July 26, 2018 Ivan Novick

Pivotal is well known for its agile development processes and the Pivotal Greenplum product is no exception. Pivotal Greenplum is built with an agile development cadence and now version 5.10, the 10th release, is released in July 2018, just 10 months from the initial release of 5.0.

The headline feature of the 5.10 release of Pivotal Greenplum is Apache Kafka® integration, provided with the Pivotal Greenplum-Kafka Connector. Apache Kafka has in recent times become an industry standard technology for streaming processing, data ingestion, and enterprise bus use cases. In the world of big data, the velocity and volume of incoming data are ever increasing, and a system is needed to capture this data as it comes into the enterprise.

Key criteria for efficient data ingestion provided by Apache Kafka include:

Non-blocking data ingestion to ensure data can be consumed as fast as its generated
Scalability to petabyte scale
Scalability of data readers so that the incoming data can be processed by growing number of consumer processes throughout the enterprise
Clear automated data retention policy to avoid natural desire to collect all data indefinitely.
Enable in-place analytics and processing on the data streams as needed

Apache Kafka and Greenplum: Better Together

Apache Kafka is complementary to the Relational Database model and not an alternative to it. With a Relational Database, like Pivotal Greenplum, data can be ingested and stored for longer time periods and perform aggregation, grouping, and summary type business reporting as well as advanced analytics that requires historical data analysis. This type of full data scanning and aggregation is perfect for a RDBMS or a Data Warehouse and doesn’t fit the real-time streaming world.

Users want access to the data in real time for in-line processing in Apache Kafka and they also want the data to be delivered reliably from Apache Kafka and into the RDBMS or Data Warehouse for SQL analysis.

A Stock Exchange Use Case

Let's take a hypothetical use case where a Stock Exchange wants to store all trades on the stock exchange for the last 10 years in Pivotal Greenplum and be able to do analytics and reporting on the trades with SQL and advanced machine learning and analytics libraries. They also want the latency from the time of a trade happening on the exchange to it being ingested into Pivotal Greenplum for analysis to be minimized to just several seconds. This is possible with the new Pivotal Greenplum-Kafka Connector.

Using the connector, DBAs and application developers can create a YAML configuration file that will map the incoming data from Apache Kafka Topics into Pivotal Greenplum database tables, columns, and rows. Below is a sample YAML configuration file from the documentation:

The Greenplum-Kafka Connector can then be started using the YAML configuration file and all data that is published to the relevant Apache Kafka topics will be captured and loaded using Pivotal Greenplum’s high speed, direct to database segment, data loading architecture. Back to our hypothetical stock exchange use case, once this process is started, it will ensure that all trades that are published in the queue are loaded into the Pivotal Greenplum database and available for query and analysis with minimal, several second, delays.

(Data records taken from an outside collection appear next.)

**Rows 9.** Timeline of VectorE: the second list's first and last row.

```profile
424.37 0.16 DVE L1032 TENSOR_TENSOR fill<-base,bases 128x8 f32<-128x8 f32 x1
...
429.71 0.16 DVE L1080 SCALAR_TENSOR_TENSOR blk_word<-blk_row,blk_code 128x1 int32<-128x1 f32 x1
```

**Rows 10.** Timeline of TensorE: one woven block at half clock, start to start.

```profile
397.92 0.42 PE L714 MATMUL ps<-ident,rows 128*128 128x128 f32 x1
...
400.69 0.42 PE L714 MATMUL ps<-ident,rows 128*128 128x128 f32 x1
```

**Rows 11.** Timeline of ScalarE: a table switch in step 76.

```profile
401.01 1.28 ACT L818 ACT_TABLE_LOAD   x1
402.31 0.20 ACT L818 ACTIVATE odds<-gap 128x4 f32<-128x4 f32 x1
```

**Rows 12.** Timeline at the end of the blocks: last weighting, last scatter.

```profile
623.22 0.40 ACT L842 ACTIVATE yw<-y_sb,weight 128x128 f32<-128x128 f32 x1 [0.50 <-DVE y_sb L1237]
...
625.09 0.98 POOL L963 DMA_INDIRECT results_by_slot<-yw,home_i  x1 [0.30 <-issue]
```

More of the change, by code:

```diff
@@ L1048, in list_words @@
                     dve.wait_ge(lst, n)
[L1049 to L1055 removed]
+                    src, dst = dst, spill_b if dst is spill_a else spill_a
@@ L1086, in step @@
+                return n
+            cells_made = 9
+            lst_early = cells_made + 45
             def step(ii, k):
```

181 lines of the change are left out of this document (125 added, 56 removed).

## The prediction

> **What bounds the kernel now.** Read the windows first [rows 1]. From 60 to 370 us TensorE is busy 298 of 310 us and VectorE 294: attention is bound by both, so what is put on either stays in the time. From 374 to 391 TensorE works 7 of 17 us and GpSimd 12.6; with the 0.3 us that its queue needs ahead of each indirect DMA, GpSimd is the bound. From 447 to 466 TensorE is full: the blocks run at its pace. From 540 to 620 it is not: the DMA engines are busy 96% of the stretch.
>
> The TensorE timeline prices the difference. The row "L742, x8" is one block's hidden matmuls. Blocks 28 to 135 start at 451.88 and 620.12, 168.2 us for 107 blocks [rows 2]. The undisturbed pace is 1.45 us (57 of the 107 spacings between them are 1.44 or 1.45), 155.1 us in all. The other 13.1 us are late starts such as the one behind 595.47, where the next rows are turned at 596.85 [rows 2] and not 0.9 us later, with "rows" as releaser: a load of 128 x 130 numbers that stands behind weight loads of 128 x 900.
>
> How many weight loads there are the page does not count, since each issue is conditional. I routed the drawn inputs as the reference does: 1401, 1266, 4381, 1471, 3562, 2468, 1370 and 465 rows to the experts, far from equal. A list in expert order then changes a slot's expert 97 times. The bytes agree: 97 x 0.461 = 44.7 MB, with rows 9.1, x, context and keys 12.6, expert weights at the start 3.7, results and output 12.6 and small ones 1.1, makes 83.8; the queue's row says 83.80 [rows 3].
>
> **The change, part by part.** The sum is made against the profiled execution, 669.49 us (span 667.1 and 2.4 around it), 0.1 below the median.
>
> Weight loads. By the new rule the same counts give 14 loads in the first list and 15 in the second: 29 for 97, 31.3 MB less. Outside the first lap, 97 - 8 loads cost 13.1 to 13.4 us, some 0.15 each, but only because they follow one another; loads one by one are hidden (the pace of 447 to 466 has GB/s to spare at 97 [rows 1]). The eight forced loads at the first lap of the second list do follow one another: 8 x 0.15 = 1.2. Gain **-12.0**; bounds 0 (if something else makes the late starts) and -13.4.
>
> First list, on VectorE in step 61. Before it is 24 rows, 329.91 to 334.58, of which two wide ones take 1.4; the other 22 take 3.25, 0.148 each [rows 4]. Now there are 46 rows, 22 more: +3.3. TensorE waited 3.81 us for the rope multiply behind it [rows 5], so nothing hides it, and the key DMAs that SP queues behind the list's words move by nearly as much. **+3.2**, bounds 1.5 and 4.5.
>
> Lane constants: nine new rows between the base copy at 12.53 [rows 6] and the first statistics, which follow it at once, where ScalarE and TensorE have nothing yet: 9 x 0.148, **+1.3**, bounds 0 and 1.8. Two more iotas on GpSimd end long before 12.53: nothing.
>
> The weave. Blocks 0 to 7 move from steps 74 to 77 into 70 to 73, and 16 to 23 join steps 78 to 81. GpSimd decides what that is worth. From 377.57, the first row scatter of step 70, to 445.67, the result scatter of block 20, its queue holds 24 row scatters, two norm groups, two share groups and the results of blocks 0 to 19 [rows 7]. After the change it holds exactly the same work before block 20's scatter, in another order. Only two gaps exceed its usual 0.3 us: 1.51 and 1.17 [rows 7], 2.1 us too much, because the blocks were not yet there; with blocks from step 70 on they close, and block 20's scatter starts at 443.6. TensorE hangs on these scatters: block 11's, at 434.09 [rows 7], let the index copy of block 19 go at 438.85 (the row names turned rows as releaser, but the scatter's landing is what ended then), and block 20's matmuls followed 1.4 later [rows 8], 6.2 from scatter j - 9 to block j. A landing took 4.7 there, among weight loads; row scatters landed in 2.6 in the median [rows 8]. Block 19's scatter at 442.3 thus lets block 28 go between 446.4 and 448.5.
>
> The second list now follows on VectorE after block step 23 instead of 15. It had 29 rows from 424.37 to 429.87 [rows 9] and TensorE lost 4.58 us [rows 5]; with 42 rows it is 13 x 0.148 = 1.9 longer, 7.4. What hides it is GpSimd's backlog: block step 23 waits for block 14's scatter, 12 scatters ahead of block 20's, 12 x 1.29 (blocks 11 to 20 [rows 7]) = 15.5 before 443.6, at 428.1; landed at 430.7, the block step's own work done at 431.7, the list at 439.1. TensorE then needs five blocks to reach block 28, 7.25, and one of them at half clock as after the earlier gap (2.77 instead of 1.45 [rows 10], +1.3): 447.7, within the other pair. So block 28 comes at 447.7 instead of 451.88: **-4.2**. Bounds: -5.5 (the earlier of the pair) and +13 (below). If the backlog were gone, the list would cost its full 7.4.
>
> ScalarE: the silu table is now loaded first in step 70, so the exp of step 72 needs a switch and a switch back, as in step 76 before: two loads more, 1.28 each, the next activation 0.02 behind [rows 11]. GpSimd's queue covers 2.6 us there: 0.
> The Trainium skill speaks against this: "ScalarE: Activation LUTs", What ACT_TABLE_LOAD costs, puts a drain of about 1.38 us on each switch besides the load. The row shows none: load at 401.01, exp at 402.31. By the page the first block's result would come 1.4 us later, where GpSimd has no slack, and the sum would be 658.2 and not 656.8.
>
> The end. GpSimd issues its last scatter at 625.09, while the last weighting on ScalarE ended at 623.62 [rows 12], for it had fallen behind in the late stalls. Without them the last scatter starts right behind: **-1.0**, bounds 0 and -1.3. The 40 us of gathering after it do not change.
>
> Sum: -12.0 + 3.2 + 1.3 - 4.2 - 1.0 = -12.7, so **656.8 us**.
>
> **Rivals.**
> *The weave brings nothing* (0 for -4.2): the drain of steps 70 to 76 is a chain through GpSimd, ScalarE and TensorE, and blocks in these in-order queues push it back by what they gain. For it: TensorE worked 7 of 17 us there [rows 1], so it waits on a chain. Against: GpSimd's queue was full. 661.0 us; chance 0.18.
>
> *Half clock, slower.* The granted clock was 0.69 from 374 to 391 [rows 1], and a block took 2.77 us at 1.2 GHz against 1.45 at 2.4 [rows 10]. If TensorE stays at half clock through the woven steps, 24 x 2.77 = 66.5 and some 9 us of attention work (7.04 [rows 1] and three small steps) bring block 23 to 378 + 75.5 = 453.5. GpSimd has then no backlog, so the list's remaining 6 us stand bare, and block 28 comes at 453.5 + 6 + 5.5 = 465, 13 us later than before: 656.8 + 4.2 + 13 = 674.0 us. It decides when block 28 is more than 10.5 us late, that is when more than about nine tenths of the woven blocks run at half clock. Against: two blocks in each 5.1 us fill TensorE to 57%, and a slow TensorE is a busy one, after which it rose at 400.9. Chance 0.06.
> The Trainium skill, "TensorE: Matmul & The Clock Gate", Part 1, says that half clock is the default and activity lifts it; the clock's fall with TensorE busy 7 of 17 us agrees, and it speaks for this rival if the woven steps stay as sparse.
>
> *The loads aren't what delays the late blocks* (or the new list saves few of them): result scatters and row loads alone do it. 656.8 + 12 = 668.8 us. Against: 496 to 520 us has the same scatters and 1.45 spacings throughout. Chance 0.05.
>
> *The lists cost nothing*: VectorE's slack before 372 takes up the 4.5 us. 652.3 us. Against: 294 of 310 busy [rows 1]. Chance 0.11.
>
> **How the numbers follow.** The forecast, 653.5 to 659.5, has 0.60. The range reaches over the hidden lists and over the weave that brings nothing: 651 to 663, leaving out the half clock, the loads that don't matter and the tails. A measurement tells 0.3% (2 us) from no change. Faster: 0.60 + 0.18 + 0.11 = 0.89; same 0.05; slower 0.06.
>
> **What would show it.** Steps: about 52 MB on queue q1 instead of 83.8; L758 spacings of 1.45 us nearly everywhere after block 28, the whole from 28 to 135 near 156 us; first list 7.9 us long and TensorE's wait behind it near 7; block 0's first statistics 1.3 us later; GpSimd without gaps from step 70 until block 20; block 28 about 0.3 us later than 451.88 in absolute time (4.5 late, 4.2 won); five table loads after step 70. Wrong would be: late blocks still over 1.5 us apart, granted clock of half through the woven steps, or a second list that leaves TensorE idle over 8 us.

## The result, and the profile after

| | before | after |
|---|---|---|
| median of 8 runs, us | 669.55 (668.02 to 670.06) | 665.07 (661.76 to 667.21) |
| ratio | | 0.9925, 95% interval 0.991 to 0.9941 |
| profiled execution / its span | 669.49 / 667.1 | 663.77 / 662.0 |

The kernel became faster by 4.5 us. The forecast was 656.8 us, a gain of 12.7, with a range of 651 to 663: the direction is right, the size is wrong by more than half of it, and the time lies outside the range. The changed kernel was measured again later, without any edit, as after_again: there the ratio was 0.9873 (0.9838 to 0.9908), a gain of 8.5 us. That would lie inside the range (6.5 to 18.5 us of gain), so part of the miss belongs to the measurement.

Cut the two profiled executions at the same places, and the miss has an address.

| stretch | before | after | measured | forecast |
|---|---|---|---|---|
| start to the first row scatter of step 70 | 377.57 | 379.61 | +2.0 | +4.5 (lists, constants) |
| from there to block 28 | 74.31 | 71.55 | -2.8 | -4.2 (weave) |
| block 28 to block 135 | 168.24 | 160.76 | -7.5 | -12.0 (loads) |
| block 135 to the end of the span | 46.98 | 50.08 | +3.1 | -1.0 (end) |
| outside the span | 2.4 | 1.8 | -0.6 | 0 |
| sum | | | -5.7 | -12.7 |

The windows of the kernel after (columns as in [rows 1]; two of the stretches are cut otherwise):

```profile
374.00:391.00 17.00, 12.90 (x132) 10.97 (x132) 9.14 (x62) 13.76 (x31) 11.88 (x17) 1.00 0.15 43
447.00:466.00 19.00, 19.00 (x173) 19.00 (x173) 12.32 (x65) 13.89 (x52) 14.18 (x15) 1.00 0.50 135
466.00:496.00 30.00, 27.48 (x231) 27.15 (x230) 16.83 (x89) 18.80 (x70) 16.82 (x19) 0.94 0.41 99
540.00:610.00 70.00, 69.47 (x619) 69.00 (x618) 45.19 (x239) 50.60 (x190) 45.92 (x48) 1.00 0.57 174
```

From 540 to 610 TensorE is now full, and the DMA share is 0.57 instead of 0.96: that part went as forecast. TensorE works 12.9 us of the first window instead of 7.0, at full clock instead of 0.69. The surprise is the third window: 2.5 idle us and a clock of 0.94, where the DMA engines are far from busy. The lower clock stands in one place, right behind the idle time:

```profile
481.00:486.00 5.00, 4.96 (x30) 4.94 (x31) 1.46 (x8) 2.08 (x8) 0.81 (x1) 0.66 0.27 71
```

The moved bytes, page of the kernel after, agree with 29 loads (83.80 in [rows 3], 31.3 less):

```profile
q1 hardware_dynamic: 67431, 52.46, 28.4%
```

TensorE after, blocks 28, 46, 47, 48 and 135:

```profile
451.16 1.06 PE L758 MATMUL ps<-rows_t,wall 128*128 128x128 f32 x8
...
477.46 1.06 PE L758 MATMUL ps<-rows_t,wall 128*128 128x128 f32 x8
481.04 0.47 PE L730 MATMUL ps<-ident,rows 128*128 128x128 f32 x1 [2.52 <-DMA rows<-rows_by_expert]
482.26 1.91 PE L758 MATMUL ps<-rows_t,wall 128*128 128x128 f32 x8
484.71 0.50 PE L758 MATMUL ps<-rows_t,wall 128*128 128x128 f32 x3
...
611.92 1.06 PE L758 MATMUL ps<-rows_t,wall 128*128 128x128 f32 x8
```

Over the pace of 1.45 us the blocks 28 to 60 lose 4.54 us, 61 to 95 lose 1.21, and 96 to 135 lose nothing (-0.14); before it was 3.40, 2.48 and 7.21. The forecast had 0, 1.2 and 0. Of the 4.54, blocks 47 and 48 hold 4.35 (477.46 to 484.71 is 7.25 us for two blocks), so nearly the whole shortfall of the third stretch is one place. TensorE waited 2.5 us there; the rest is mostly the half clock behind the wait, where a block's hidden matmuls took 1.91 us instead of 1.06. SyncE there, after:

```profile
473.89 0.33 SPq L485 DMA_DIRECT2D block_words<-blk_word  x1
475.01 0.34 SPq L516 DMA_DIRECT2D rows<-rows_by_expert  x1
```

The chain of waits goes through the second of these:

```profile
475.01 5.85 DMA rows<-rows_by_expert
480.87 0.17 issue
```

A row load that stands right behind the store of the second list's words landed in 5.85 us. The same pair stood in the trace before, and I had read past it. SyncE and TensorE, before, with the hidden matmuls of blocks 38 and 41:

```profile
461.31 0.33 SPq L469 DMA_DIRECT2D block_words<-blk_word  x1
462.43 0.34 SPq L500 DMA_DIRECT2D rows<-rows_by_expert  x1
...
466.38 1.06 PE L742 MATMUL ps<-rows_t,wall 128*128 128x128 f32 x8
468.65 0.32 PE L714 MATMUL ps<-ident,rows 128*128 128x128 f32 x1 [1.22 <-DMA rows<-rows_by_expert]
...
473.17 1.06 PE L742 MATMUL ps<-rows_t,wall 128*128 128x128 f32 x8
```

One of the reasons Apache Kafka is so elegant and successful is its scalability of readers which comes from the fact that Apache Kafka servers do not track its readers. All of the burdens of reading data from Apache Kafka is on the user, in this case, the Greenplum-Kafka Connector. The connector can use the atomic ACID properties of Pivotal Greenplum to store the state of its data loading progress and resume from the offset point it left off in the Kafka Topic whenever needed. Data could even be truncated from Pivotal Greenplum and ETL can be re-run by resuming from a point in time in the Kafka topic by modifying the data offsets.

All of these characteristics make for a future world of continual data loading in real time, where in-place data transformations and processing can be done in Apache Kafka and then Apache Kafka topic data can be reliably and atomically transported into Pivotal Greenplum for deep analytics that require multi-row aggregation and analysis.

Welcome to the future today!

For more information about the Greenplum-Kafka connector, please read Greenplum documentation.

About the Author

Ivan has been working on big data, databases, and enterprise systems for over a decade. He spent 5 years in the financial industry building trading systems; worked at Yahoo on the data warehouse system before Hadoop was created; hacked on a MySQL storage engine for a year and has spent the last 10 years in various capacities working on the Pivotal Greenplum product. Ivan's passion is building next generation data platforms. In his free time, he has also been a beginning yoga student for the last 10 years. Born and raised in NYC Ivan is now is enjoying the California lifestyle where has resided since 2006.
Follow on Twitter Follow on Linkedin Visit Website

Greenplum Hackday 2021

Come and hack Greenplum and win prizes. On Friday, Apr 16th, we are having a hackday for Greenplum around t...

Top Ten Open-Source Big Data Database

Data has become a powerful tool for the global workforce. It’s a prerequisite to translate massive amounts ...

Pivotal Greenplum 5.10 Introduces Greenplum-Kafka Connector for Real Time Data Loading

About the Author

Previous

Next

Pivotal Greenplum 5.10 Introduces Greenplum-Kafka Connector for Real Time Data Loading

About the Author

Previous

Next

Related content in this Stream

Embark on an electrifying journey with VMware GreenPlum's Minor Release 6.27.0! The TMC March update ignites support for Kubernetes 1.29 and unleashes Spring Cloud Gateway Releases for an...

Revolutionize Your Data Science Experience: Elevating Data Exploration with GreenplumPython 1.1.0’s Advanced Embeddings Search in PostgreSQL and GreenplumUnlocking New Dimensions in Data Analysis...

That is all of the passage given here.